International students often spend the summer at the College. The usual expectation is that international students will earn enough to support themselves during the summer. Earnings beyond a reasonable level of expenses (typically $3,000) are usually considered to be savings for the following academic year. If you will be working on campus this summer and earn more than this amount, a contribution from your earnings will be expected toward next year’s educational costs. Please confer with us about what savings will be expected of you.
Students working off-campus under the Federal Work-Study program during the school year or in the summer should monitor their earnings total so that they won’t go over their authorized earnings limits. Federal rules require us to contract with the employing organization for a set amount of earnings. Students can’t be paid more than the contract allows. We can advise you if you have questions about your earnings to date and what remains on your contract.
Amherst College has several fellowship funds for alumni/ae to use to pursue graduate studies. A listing of fellowships appears in the College Catalog and more information is available from the Fellowships Office Web site — https://www.amherst.edu/campuslife/fellowships. Seniors who want to apply for Amherst College Fellowships may obtain application materials from the Fellowships Office, 213 Converse Hall, or the Office of Financial Aid.
Amherst scholarship recipients in the graduating class who have “senior expenses” can ask for assistance from the financial aid office. Senior expenses include graduate school application and testing costs, resume preparation, and unreimbursed interview costs, such as travel expenses.
Students whose total parental contribution (not adjusted for number of children in college) is $5,000 or less may qualify for a Dean’s Discretionary Grant of as much as $400. Additional expenses of as much as $2,000 may be covered through an Amherst College Loan. For students who receive scholarship aid from the College and whose total parental contribution is more than $5,000, student loan assistance is available. Federal aid funds can’t be used because the government says senior expenses aren’t part of current-year educational costs.
Note that academic expenses related to a thesis are a part of the books and supplies allowance. If reasonable thesis expenses exceed the standard allowance, a student receiving scholarship aid from the College may request an adjustment in financial assistance. Most additional thesis expenses are covered with scholarship aid.
Requests for assistance with senior expenses should be made in writing. In most instances it is helpful to set an appointment with a financial aid dean to discuss your senior expenses or extraordinary thesis expenses.
Graduating seniors who have borrowed a federal student loan while at Amherst are required to do an “exit interview” before they leave the College.
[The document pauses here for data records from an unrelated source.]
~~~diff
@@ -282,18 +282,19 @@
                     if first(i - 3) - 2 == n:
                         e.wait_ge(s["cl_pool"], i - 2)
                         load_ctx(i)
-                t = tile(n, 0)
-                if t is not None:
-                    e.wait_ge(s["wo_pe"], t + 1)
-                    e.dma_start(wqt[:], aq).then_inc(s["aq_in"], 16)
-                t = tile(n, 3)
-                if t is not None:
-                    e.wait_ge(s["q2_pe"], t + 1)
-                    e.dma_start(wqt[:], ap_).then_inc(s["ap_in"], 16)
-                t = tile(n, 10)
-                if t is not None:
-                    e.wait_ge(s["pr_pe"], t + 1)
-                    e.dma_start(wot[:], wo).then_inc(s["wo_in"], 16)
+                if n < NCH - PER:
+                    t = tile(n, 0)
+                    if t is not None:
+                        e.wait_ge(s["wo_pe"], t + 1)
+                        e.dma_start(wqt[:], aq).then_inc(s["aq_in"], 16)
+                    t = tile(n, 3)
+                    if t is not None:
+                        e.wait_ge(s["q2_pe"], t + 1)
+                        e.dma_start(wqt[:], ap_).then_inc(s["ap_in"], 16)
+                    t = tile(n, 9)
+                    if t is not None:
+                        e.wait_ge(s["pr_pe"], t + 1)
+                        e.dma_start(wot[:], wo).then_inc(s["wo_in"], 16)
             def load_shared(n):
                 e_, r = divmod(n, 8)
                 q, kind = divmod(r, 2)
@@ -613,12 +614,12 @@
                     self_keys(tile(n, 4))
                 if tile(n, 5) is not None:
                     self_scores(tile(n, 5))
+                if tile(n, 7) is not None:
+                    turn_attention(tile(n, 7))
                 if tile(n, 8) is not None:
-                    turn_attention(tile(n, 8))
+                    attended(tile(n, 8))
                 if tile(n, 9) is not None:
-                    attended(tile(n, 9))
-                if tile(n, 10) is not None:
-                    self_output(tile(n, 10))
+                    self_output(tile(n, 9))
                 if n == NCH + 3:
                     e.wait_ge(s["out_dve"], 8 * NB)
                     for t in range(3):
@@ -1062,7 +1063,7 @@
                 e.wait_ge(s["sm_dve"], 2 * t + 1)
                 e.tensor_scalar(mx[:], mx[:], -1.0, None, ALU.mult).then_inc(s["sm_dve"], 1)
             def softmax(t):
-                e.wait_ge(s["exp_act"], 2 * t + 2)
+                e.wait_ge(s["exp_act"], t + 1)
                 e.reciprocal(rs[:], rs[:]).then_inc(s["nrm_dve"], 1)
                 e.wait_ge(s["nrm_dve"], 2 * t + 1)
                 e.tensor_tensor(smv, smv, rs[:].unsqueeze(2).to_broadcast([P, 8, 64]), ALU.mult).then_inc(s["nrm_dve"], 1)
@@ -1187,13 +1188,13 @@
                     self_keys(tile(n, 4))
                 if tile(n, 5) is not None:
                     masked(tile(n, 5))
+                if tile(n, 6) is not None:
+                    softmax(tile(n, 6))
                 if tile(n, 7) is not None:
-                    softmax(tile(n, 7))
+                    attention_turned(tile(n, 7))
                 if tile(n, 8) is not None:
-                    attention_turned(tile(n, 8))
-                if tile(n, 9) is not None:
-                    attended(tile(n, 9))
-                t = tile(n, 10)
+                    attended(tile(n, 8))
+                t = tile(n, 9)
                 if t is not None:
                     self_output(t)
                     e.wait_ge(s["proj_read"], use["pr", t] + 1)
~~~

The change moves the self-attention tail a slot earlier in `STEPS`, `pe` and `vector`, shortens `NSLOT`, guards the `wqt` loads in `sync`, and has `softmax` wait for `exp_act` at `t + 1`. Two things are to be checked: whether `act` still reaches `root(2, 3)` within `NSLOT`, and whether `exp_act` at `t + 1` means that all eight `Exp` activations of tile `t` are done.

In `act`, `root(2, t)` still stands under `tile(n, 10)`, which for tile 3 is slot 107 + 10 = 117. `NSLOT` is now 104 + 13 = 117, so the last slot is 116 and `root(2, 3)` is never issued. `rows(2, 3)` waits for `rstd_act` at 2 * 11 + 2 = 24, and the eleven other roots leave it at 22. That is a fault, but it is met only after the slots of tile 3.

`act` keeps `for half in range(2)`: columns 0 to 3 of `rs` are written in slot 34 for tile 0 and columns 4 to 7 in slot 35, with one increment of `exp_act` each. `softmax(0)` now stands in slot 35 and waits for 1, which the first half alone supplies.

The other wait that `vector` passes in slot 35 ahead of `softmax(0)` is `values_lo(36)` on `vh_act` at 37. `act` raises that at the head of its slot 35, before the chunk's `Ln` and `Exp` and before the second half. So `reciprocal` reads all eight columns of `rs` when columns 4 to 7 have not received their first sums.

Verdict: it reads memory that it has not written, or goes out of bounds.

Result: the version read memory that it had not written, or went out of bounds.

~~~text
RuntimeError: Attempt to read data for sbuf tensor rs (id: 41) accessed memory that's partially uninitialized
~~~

If you borrowed a federal Stafford Loan, you should do the exit interview on-line at https://studentloans.gov. The link is also on our website.
If you borrowed a federal Perkins Loan or an Amherst College Loan, we will contact you in the latter part of your final semester to arrange an exit interview.
A federal Direct Consolidation Loan allows you to combine one or more federal education loans into a new loan that offers you several advantages.
You may review your federal student loans at http://www.nslds.ed.gov.
More information is available from the Federal Direct Consolidation Loans website — http://www.loanconsolidation.ed.gov. You should carefully review the benefits of your current federal education loan(s) before proceeding with a Federal Direct Consolidation Loan.
This page was last updated February 5, 2016.